Besonders interessant finde ich, wie sich die Spielweise nach mehreren Partien verändert. Idealerweise sollte sich die Spielweise nach mehreren Partien natürlich stets zum Besseren verändern, bei manchen Spielen offenbart sich aber auch nach zwei, drei Partien noch mal eine andere Ebene. Gerade was die Interaktion angeht, bietet Nova Luna mehr, als man zunächst vermutet. Wann ich die Plättchen auffülle, wie weit oder kurz ich auf Plättchen zugreife, all das beeinflusst, welche Auswahl der Gegner hat. Und diesen im Blick zu haben, macht ja gerade bei einem Wettrennen durchaus Sinn. Zudem muss man immer im Blick behalten, welche Farben schon ausgelegt wurden, denn das bedingt ja, wie viele davon noch nachkommen können.

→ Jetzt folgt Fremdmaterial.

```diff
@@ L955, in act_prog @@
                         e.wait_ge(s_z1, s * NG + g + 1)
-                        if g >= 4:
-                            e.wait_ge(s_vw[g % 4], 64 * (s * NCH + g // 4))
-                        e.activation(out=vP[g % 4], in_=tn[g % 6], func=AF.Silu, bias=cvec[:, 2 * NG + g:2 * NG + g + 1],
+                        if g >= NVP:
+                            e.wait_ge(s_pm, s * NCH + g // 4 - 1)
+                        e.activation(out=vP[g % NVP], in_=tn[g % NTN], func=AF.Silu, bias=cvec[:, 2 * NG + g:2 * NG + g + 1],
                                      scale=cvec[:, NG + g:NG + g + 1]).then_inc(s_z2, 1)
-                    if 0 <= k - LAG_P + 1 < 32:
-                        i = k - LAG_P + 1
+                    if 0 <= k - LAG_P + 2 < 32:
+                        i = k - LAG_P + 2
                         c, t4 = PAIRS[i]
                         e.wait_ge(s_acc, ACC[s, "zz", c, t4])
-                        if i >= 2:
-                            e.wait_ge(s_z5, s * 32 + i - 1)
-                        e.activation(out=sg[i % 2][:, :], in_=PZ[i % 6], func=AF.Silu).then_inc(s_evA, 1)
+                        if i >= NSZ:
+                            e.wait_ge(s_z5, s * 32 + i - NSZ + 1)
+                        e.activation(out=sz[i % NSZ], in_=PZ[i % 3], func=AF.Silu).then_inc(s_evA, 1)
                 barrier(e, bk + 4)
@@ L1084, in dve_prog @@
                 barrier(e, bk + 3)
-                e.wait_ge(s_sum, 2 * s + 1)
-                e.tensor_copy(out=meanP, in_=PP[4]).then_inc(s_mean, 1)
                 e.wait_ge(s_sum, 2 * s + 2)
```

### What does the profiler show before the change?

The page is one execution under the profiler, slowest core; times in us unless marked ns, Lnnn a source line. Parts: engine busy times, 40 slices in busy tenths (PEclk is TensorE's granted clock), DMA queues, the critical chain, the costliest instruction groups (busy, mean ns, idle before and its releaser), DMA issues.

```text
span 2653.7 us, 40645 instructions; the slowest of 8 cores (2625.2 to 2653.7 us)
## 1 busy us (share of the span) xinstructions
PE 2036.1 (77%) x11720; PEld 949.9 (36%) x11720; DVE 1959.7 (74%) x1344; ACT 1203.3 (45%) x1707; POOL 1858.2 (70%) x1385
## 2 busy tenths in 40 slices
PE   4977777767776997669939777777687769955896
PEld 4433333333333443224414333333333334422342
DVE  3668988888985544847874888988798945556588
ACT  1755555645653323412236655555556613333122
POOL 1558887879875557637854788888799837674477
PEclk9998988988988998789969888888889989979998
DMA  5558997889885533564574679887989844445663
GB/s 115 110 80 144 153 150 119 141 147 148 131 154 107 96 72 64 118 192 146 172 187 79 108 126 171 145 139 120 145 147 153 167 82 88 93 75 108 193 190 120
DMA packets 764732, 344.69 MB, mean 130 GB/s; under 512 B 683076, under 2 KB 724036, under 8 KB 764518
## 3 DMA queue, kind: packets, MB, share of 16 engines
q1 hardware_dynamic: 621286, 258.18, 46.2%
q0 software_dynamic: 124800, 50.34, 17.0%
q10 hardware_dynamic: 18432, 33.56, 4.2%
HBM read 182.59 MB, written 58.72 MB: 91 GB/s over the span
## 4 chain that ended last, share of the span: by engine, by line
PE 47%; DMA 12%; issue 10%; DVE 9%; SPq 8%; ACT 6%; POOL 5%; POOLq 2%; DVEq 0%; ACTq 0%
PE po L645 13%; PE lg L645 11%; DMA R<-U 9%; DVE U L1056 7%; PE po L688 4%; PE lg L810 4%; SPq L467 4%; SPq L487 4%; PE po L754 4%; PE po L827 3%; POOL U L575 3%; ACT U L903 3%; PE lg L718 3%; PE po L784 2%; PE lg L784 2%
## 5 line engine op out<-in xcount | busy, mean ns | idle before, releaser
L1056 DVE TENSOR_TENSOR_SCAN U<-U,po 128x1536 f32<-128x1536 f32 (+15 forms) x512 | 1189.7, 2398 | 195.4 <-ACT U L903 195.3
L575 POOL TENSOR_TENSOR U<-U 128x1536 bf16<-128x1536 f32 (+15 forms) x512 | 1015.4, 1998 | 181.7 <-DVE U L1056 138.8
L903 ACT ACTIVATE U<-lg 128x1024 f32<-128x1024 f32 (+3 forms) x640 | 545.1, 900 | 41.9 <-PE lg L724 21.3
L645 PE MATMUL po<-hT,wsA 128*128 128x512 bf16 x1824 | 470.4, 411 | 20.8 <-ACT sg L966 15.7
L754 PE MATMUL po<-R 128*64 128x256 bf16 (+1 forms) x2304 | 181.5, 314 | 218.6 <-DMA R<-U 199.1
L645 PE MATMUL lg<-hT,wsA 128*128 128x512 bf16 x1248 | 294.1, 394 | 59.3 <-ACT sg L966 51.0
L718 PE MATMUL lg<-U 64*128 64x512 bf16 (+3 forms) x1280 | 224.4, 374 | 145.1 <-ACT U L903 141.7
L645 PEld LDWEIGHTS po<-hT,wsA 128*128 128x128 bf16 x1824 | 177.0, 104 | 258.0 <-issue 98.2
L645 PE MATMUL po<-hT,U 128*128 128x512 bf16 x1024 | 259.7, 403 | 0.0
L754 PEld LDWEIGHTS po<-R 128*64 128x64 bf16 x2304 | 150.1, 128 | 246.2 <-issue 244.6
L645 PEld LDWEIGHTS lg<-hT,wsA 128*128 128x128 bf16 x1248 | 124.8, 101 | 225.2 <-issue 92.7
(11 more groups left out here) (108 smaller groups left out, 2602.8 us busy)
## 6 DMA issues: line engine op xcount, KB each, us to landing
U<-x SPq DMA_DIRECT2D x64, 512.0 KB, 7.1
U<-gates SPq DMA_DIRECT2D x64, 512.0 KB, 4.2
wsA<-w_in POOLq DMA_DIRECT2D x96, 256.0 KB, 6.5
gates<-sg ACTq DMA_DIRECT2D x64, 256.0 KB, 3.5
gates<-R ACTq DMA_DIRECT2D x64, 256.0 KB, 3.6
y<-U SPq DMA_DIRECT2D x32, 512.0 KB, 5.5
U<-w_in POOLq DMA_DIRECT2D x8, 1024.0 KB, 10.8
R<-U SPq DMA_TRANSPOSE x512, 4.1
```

Nova Luna war für mich eine der Überraschungen des Jahres, denn ich habe (fast) nichts erwartet und am Ende dann so viel mehr bekommen.
Materialseitig hat mir die Qualität der Plättchen gut gefallen und auch die grafische Gestaltung geht für mich in Ordnung, da ich ja bei Nova Luna kein hochthematisches Spiel, sondern ein abstraktes Spiel erwarte.

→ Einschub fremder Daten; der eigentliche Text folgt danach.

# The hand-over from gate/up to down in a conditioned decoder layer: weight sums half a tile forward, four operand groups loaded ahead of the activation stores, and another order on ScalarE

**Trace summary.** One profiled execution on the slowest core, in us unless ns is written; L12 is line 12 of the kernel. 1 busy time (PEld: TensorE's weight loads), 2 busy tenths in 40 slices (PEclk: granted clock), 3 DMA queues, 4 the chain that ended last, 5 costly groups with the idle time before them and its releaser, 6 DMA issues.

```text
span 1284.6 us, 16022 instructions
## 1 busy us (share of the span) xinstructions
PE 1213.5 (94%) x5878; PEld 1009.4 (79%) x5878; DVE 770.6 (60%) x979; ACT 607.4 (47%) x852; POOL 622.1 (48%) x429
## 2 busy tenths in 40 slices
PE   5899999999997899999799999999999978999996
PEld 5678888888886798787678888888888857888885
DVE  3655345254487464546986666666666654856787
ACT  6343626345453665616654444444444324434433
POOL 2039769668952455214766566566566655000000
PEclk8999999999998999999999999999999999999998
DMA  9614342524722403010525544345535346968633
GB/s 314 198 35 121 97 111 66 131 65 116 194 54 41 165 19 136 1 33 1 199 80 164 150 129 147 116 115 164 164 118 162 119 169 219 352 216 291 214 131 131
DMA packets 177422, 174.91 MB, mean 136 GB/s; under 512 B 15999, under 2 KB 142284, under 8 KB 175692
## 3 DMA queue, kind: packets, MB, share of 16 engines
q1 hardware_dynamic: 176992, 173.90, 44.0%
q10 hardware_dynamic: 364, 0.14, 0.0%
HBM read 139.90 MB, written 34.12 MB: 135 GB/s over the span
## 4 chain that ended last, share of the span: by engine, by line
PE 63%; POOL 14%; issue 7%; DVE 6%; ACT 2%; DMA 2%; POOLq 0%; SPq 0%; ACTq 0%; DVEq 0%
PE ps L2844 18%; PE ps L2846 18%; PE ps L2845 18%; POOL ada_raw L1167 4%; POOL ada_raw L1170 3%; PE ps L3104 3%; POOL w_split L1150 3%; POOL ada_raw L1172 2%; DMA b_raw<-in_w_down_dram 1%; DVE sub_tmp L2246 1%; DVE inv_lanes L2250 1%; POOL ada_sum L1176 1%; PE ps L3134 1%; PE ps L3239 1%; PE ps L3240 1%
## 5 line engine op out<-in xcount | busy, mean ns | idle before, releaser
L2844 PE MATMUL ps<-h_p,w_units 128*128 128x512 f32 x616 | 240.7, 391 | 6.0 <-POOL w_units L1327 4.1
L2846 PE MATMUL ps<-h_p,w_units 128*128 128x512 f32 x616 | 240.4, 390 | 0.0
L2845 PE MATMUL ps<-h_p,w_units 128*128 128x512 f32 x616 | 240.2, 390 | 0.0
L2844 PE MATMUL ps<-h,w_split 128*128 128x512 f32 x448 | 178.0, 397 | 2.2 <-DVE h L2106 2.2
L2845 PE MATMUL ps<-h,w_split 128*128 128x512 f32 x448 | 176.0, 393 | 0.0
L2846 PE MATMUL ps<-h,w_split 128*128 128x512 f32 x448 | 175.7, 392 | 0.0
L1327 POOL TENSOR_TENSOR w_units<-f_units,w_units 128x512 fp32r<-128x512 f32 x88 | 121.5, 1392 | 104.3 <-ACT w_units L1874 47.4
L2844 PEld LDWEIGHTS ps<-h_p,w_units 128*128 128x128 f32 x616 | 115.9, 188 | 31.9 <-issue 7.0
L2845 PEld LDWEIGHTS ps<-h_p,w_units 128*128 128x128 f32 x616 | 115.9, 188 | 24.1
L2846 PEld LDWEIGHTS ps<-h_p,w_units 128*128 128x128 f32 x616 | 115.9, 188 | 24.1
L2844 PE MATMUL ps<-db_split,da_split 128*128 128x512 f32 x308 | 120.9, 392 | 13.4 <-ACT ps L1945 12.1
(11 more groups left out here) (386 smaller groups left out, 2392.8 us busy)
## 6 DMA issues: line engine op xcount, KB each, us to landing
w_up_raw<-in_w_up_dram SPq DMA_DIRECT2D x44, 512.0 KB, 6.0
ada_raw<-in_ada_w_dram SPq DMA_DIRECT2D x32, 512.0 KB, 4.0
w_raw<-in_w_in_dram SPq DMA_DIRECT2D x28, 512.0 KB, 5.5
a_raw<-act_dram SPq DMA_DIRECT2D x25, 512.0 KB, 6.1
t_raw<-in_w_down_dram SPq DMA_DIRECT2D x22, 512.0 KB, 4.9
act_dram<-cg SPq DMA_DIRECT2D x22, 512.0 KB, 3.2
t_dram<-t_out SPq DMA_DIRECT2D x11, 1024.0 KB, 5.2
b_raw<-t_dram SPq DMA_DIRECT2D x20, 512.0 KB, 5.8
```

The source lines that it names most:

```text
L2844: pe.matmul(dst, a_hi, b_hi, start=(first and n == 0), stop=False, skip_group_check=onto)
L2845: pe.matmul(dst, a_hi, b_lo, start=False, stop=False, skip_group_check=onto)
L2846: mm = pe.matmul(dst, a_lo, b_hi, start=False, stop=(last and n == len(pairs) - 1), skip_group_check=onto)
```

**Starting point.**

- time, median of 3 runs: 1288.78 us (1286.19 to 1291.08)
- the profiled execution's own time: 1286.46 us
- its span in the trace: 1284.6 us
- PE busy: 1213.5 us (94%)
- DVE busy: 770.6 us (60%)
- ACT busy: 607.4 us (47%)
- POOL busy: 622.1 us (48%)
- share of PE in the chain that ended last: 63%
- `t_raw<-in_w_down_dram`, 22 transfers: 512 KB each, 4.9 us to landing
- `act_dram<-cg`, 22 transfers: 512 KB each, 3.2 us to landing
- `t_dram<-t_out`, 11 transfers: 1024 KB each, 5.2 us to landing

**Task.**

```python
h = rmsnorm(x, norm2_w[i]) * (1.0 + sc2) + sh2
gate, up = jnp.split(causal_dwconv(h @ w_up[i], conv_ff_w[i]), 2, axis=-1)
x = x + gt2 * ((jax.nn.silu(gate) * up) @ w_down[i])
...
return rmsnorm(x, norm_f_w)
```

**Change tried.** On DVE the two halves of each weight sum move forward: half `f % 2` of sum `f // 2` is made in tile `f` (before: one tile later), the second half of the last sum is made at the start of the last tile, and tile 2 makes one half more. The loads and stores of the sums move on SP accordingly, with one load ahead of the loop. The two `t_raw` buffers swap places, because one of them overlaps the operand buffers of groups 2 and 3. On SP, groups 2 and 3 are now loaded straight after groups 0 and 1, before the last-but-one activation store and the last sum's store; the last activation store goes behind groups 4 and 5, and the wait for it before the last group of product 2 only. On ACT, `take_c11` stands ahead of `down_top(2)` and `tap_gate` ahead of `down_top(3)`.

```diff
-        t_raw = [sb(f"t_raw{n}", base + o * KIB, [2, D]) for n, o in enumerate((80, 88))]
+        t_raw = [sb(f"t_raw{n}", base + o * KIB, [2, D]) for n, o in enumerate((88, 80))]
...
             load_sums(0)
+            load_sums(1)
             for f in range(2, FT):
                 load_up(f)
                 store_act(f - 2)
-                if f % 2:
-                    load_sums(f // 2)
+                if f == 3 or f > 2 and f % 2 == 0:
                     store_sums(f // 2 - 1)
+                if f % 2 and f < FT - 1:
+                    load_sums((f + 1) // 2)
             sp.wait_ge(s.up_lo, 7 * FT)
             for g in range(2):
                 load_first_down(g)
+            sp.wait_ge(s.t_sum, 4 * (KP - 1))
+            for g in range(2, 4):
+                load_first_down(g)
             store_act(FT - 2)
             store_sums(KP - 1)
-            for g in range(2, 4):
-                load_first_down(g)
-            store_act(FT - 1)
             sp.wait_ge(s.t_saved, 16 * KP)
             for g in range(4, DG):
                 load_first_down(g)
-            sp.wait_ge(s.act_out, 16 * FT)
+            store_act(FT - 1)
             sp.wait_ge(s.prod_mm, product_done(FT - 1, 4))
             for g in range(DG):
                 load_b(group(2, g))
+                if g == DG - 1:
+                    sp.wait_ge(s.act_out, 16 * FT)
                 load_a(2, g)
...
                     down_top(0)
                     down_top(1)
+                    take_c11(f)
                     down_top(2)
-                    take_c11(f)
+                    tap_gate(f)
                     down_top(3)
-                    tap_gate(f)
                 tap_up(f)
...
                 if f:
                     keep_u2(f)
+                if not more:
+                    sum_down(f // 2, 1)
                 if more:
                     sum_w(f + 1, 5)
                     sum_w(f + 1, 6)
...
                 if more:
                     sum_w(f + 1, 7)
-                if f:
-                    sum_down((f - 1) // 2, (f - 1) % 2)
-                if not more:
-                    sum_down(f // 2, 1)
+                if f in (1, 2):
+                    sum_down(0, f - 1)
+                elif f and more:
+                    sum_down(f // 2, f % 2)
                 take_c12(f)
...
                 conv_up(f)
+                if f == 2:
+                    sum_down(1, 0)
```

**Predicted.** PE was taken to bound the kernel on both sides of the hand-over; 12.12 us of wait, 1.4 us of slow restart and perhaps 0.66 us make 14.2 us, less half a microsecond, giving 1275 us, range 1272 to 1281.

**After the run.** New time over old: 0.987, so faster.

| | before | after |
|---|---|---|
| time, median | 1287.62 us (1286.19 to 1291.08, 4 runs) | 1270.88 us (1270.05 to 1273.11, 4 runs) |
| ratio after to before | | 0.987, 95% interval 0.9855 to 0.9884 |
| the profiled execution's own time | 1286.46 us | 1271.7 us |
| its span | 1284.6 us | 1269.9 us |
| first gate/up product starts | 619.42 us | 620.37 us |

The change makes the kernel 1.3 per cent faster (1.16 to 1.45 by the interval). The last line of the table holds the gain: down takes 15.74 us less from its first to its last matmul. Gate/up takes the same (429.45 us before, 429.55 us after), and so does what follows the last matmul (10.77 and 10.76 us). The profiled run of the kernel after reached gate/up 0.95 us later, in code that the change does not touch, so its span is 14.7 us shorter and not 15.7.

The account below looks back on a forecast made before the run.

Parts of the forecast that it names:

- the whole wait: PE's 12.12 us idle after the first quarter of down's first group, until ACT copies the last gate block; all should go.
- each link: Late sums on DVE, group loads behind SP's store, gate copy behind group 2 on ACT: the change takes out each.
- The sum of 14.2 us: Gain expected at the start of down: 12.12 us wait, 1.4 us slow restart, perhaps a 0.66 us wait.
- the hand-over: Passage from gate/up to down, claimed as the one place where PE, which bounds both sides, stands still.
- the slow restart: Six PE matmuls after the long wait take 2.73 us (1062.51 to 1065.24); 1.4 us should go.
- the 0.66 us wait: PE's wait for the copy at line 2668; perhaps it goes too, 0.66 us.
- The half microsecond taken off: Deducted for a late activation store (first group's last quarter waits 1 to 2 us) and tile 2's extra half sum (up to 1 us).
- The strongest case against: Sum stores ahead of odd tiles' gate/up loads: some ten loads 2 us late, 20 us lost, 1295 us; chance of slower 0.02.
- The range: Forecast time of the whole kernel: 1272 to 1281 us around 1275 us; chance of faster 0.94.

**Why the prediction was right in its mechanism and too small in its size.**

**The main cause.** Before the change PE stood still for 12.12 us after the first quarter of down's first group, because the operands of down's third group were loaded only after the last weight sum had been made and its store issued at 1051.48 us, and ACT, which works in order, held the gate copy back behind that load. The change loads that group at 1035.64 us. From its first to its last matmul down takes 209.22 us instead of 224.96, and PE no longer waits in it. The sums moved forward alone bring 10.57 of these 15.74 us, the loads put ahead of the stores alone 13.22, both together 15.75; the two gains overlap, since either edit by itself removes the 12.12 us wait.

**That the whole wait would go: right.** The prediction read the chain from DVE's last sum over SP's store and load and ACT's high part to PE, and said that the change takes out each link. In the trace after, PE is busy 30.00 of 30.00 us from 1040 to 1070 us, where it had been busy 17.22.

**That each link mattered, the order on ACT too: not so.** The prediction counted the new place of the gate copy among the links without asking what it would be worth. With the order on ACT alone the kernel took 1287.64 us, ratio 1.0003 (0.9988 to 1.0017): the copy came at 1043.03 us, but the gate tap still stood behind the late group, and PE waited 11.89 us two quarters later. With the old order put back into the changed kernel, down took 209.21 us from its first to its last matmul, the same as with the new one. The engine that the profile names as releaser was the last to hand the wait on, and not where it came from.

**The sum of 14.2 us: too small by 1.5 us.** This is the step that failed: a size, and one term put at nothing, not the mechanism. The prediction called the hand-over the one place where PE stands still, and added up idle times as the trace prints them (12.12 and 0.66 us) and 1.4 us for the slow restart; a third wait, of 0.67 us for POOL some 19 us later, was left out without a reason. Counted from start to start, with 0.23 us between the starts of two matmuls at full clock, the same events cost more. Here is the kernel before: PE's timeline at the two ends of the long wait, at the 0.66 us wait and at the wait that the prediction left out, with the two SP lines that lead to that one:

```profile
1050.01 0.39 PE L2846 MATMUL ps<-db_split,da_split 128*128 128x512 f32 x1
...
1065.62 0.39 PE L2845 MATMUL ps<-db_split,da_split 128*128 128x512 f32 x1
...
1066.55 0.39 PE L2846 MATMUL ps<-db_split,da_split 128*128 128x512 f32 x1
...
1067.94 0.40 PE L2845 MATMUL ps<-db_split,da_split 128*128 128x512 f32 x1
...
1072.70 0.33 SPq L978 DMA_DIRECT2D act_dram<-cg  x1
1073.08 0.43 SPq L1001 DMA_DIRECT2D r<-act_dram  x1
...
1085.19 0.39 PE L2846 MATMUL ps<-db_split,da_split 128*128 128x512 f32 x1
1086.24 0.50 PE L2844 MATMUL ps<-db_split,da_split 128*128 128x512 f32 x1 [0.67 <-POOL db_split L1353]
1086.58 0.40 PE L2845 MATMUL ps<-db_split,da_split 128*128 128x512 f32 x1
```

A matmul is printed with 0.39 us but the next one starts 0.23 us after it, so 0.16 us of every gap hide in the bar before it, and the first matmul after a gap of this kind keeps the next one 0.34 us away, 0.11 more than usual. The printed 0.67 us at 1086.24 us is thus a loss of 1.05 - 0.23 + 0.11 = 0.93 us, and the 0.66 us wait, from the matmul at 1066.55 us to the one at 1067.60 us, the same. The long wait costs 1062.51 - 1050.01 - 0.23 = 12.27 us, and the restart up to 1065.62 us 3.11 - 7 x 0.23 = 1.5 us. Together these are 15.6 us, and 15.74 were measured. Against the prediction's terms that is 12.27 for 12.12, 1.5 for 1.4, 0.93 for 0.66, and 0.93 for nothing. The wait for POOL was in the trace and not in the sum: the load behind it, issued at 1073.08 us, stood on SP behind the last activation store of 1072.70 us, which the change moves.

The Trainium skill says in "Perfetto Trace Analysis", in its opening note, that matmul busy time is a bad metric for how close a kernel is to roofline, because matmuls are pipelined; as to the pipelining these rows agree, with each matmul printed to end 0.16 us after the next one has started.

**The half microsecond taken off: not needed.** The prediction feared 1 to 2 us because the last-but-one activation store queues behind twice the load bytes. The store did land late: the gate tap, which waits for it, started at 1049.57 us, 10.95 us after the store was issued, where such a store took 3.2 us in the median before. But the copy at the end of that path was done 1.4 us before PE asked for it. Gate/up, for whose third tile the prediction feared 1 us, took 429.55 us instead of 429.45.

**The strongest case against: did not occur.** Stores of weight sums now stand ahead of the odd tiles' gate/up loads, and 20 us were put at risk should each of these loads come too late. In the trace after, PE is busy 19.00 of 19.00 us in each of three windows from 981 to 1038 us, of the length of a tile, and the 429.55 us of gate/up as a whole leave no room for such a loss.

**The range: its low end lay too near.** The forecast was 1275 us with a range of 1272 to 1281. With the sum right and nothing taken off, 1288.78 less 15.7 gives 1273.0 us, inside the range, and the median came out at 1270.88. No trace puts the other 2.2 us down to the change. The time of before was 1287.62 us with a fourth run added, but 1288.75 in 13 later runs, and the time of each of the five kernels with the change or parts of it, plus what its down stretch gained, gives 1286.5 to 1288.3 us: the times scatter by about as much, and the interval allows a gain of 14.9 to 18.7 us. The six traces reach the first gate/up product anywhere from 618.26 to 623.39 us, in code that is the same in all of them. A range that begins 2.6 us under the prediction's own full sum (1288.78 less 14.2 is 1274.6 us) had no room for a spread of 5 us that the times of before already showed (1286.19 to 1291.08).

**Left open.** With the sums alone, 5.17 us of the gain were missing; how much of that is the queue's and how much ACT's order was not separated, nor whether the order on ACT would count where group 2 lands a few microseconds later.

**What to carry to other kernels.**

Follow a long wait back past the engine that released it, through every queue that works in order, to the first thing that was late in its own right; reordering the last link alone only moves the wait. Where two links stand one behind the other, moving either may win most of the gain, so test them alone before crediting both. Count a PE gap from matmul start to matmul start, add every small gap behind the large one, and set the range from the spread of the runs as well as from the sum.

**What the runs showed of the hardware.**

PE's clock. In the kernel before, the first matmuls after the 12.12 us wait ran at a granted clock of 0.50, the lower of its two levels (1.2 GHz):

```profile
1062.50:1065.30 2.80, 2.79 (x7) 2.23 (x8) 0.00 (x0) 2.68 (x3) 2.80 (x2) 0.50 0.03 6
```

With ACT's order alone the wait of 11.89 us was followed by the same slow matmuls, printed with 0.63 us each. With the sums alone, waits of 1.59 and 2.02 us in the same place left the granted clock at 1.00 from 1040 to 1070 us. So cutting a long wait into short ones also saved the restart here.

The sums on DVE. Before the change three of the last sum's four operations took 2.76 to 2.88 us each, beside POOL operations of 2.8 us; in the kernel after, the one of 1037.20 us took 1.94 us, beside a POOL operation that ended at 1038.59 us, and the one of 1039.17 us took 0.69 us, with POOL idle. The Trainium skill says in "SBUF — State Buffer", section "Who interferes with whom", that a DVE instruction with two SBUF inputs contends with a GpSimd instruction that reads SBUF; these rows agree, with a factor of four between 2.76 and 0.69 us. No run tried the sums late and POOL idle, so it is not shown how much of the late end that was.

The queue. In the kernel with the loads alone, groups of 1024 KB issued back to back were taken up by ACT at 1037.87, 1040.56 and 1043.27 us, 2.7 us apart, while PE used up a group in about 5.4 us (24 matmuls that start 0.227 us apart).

Ach ja, den Uwe-Rosenberg-typische Solo-Modus habe ich bisher noch nicht ausprobiert, er klingt aber vernünftig, wenn auch nicht umwerfend.
Was mir an Nova Luna nicht gefallen hat
Ein Spiel, das in erster Linie davon lebt, dass man Plättchen nimmt, kann in manchen Situationen manchmal frustig sein. Nämlich immer dann, wenn eine Übermacht an Plättchen der falschen Farbe gezogen werden. Wenn dann die Gegner mir die einzigen halbwegs passenden Plättchen wegnehmen, dann kommt man mit seinen Aufgaben nicht so recht voran. Da muss man dann eben die Gunst der Stunde ergreifen und taktisch auf andere Farben ausweichen, häufig steht und fällt damit aber der Sieg.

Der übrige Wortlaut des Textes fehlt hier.